The Pamphleteer’s 2024 Comprehensive Film Guide
Revisit our most anticipated films of 2024.
Superhero Best Bet
Deadpool & Wolverine (July 26): The Merc with the Mouth officially joins the MCU after that exhausting half-decade Disney/Fox merger. This time, some multiversal rift leads to a bro out with Hugh Jackman’s Wolverine chocked full of hilarious one-liners and, likely, the other classic X-Men cameos Marvel’s been teasing since the last Doctor Strange. Thanks to the strikes and the failure of The Marvels, this is the only official release from the comics giant on the schedule. They better make it count.

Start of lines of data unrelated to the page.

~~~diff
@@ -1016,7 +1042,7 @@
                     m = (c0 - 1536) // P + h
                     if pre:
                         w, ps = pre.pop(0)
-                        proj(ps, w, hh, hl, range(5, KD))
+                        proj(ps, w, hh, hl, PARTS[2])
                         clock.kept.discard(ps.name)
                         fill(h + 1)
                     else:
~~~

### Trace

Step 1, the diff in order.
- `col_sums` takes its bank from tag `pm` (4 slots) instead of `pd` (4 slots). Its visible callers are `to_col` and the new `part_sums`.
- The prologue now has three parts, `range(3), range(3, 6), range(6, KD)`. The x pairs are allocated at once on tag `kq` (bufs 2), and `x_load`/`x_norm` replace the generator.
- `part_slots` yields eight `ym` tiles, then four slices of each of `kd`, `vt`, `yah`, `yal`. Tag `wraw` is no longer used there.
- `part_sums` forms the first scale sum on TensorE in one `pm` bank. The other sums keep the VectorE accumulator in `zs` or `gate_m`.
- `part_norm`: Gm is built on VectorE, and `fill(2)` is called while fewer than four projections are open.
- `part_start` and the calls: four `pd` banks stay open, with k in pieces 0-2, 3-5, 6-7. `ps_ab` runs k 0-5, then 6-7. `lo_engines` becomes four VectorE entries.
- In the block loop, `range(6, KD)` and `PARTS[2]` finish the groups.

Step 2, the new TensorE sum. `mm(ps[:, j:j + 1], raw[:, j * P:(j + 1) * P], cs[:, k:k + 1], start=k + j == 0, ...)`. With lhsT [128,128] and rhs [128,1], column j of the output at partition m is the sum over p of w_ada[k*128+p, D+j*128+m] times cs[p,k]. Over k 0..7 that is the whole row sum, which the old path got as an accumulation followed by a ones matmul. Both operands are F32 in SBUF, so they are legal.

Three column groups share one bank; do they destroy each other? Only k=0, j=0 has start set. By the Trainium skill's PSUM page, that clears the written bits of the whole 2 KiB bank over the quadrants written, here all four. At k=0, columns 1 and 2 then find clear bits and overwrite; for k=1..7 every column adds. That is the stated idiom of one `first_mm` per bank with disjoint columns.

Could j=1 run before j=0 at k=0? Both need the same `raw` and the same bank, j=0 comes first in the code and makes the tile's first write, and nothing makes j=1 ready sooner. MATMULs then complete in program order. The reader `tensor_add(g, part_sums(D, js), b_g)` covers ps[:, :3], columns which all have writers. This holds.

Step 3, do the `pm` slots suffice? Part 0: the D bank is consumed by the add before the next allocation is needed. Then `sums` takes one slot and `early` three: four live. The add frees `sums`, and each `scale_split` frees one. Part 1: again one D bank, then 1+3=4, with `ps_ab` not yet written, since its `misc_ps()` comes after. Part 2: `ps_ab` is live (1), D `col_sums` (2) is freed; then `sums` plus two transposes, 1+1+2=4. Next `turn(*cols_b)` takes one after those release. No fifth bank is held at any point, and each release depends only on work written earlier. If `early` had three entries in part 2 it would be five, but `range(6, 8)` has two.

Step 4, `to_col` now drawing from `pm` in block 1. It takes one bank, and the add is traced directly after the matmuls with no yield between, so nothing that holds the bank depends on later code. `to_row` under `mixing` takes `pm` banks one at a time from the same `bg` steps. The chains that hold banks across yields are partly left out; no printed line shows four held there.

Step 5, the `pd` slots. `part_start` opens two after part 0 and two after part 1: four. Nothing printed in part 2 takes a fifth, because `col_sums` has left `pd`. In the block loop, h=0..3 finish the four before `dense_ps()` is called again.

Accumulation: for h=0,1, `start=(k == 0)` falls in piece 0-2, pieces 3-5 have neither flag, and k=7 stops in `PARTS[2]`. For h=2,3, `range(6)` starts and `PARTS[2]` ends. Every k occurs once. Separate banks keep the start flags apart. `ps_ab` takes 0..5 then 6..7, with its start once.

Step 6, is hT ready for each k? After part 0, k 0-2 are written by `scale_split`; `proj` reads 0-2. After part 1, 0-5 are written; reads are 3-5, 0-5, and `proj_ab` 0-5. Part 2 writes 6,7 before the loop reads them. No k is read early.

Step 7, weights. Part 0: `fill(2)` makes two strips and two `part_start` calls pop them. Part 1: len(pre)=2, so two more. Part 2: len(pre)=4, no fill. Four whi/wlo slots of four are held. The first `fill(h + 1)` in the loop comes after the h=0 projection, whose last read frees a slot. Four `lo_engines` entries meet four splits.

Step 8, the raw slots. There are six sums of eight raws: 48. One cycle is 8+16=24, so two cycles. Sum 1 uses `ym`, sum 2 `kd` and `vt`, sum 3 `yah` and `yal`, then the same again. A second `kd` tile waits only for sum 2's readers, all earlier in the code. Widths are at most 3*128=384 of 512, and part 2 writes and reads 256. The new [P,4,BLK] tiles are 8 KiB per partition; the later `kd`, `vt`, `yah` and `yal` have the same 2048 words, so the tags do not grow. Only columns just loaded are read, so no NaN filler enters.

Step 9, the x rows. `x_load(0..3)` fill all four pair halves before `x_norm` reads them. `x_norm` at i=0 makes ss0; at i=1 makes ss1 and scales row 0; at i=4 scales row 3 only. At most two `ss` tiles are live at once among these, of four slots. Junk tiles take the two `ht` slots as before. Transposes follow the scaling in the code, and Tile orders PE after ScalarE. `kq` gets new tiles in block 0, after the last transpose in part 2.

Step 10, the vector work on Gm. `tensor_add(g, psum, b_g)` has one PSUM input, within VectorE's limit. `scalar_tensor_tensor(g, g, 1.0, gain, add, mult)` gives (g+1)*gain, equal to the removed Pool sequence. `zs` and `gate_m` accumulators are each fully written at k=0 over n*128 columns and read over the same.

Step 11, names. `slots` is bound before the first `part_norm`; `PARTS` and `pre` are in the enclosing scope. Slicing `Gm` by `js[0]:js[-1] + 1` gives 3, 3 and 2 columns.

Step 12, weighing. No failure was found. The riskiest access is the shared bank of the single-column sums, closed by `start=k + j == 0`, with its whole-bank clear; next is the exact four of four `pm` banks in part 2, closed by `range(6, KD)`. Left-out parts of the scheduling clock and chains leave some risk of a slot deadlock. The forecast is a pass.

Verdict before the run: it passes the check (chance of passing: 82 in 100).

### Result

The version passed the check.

Kraven The Hunter (August 30): Sony hasn’t had the best of luck with its Spider-Man spinoffs, but a hard-”R” rating and director J.C. Chandor (A Most Violent Year, Margin Call) in charge may change all that. Aaron Taylor-Johnson plays the son of a mafioso whose passion for game hunting extends to his vigilante activities when he ingests some special herbs. It may just be good enough to make everyone realize Madame Web wasn’t that bad. Or not.
Superfluous, but Still Fun: Madame Web (February 14)
Also on Tap: Venom 3 (November 8)
Most Worthwhile Sequels/Remakes
Dune: Part 2 (March 1): As Wonka proved, Timothée Chalamet knows how to choose his roles. Dune picks up right where its impressive first chapter left off. Eccentric candy purveyor. Fireplace-Staring Sufjan Stevens Fan. Classic American Lit Emo Boy. Cannibal from Kentucky. Is there anything Timmy can’t do, especially with the help of Zendaya, Josh Brolin, Austin Butler, Anya Taylor-Joy, and Florence Pugh?
Ghostbusters: Frozen Empire (March 22): The last entry in the stalwart 80s franchise bypassed the worst tendencies of nostalgia and had something to say about trusting the science. This time Busters old (Bill Murray, Dan Aykroyd, Ernie Hudson, and Annie Potts) and new (Paul Rudd, Carrie Coon, McKenna Grace, Finn Wolfhard, Patton Oswalt) face a supernatural force that goes full Queen Elsa on New York City. Blockbuster moviegoing may well peak early this year.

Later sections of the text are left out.